Crimson eyes


「黒の聖職者、リナリー・リーですね、貴女の身上を拘囚します。」


純白の使徒は地面に倒れた私を見下げて、穏やかに微笑する。


『不気味なぐらい透き通った瞳をしている』、それが彼に接触した時、初めに得た印象だった。


異国での敢戦で一人のノアと出会し、私は囚われの身になった。


アレンと呼ばれる少年。


華奢な体、灰褐色の肌、白銀の髪、真紅の眼、その外見は他のノアと大して違わない。


けれどノアが発したと思えない潔白な言葉のせいで、今迄見てきた彼等とは異なる感覚を私は受けていた。


千年伯爵が扇動するAKUMAの巣窟へ捕虜として連れられた私に、何故か彼だけは特別扱いをしてくれる。

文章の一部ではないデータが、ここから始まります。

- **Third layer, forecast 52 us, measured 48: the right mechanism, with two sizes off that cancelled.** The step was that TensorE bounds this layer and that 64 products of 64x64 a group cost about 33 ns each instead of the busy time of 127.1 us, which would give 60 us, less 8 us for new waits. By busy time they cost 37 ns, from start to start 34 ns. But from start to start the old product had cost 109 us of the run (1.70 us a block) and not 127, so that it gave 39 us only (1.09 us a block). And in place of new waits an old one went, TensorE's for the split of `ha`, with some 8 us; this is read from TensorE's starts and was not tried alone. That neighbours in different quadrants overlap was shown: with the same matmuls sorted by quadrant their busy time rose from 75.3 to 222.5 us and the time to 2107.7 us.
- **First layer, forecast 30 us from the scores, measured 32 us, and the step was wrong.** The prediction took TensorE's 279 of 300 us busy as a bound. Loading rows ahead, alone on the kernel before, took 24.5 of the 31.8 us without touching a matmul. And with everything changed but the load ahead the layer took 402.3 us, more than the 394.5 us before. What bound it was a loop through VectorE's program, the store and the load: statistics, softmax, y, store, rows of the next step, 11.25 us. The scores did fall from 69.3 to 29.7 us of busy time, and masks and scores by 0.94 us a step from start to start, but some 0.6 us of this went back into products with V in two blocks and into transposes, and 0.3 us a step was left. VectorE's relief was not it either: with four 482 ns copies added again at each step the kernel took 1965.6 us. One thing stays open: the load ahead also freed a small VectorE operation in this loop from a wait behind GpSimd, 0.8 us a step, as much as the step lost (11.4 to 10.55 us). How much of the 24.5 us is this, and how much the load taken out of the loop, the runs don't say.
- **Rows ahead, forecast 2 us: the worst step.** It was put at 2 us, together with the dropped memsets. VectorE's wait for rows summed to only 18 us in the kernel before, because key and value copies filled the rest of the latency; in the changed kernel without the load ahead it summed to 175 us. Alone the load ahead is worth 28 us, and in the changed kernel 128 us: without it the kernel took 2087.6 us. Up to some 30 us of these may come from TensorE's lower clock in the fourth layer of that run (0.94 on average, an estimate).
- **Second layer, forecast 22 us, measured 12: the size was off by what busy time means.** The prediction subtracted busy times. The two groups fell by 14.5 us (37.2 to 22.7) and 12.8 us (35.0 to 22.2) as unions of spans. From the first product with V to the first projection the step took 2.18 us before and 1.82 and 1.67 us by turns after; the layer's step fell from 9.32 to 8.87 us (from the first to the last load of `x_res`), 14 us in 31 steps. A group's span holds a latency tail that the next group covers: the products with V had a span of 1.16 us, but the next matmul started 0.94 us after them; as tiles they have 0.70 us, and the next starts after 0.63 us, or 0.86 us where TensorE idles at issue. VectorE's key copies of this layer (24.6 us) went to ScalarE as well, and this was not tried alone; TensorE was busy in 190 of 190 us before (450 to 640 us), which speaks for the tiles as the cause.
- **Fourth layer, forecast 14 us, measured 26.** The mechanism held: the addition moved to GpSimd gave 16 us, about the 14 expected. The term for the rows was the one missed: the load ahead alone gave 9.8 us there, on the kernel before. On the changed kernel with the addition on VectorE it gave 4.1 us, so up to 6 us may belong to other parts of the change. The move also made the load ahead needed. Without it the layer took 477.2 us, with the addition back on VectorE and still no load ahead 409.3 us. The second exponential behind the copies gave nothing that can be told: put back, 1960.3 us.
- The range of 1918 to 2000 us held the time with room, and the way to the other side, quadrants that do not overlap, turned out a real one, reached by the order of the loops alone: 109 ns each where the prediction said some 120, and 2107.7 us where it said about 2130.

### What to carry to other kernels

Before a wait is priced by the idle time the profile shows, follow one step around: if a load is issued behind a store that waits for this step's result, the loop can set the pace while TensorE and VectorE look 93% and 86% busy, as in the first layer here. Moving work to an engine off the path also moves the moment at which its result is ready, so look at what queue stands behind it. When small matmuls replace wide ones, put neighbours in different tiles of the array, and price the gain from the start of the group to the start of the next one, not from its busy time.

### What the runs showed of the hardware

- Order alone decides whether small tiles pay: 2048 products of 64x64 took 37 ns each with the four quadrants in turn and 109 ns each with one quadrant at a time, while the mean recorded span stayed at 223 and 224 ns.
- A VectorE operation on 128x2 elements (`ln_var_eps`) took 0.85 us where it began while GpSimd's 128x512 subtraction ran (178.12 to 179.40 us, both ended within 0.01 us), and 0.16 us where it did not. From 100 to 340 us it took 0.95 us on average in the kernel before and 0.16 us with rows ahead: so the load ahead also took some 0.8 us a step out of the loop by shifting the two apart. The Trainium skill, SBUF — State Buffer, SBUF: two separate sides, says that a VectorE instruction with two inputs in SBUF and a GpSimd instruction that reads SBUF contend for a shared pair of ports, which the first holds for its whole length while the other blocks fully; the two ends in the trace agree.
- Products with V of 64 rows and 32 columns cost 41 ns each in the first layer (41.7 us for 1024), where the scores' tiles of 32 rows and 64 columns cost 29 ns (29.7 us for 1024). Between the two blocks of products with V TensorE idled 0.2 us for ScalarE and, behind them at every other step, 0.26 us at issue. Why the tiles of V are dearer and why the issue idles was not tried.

それが単なる気紛れからなのか、愛情に近い感情からなのか、私に分かる余地はない。


「伯爵の玩具になるつもりなんて、更々ないんです。」


ここに虜囚されたばかりの頃、彼は私にそんな言葉を洩らしていた。


「僕からすれば黒の聖職者(エクソシスト)と人類最古の使徒(ノア)、どちらもどんな末路を辿ったって別に構わない。


 愚かで無意味な戦争に興味はありません、だって、血で血を洗う惨劇の先に見える希望なんて、高が知れてるでしょう?」


余裕、若しくは汎愛…?


その言葉を聞いた日から、私の彼に対する気持ちは好ましいものに、少しずつ少しずつ揺れ動いていった。

「貴女が居れば…世界がどうなったって好い…僕の手を…取ってくれませんか…?」


告げられた告白はきっと退屈凌ぎの遊戯(うそ)、だって、捕虜の私に言う台詞じゃないじゃない…。


だけどそれ以来、私の目は何時も彼の姿を追ってる、自分でも認めたくはないけど、彼に惹かれ始めてる。


選りに選って相手はノア、捕虜の身が解放された時、エクソシストの私は貴方と戦い交えなくてはいけない。


現実から逃げようとしても、決して動かし様のない真実、天変地異が起きたって、私と彼が表裏一体の運命なのは変わらない。


この想いが叶う事は、絶対に…。


激しい胸の痛みは何処から来るの…貴方と相対する時を予見しているから…―――?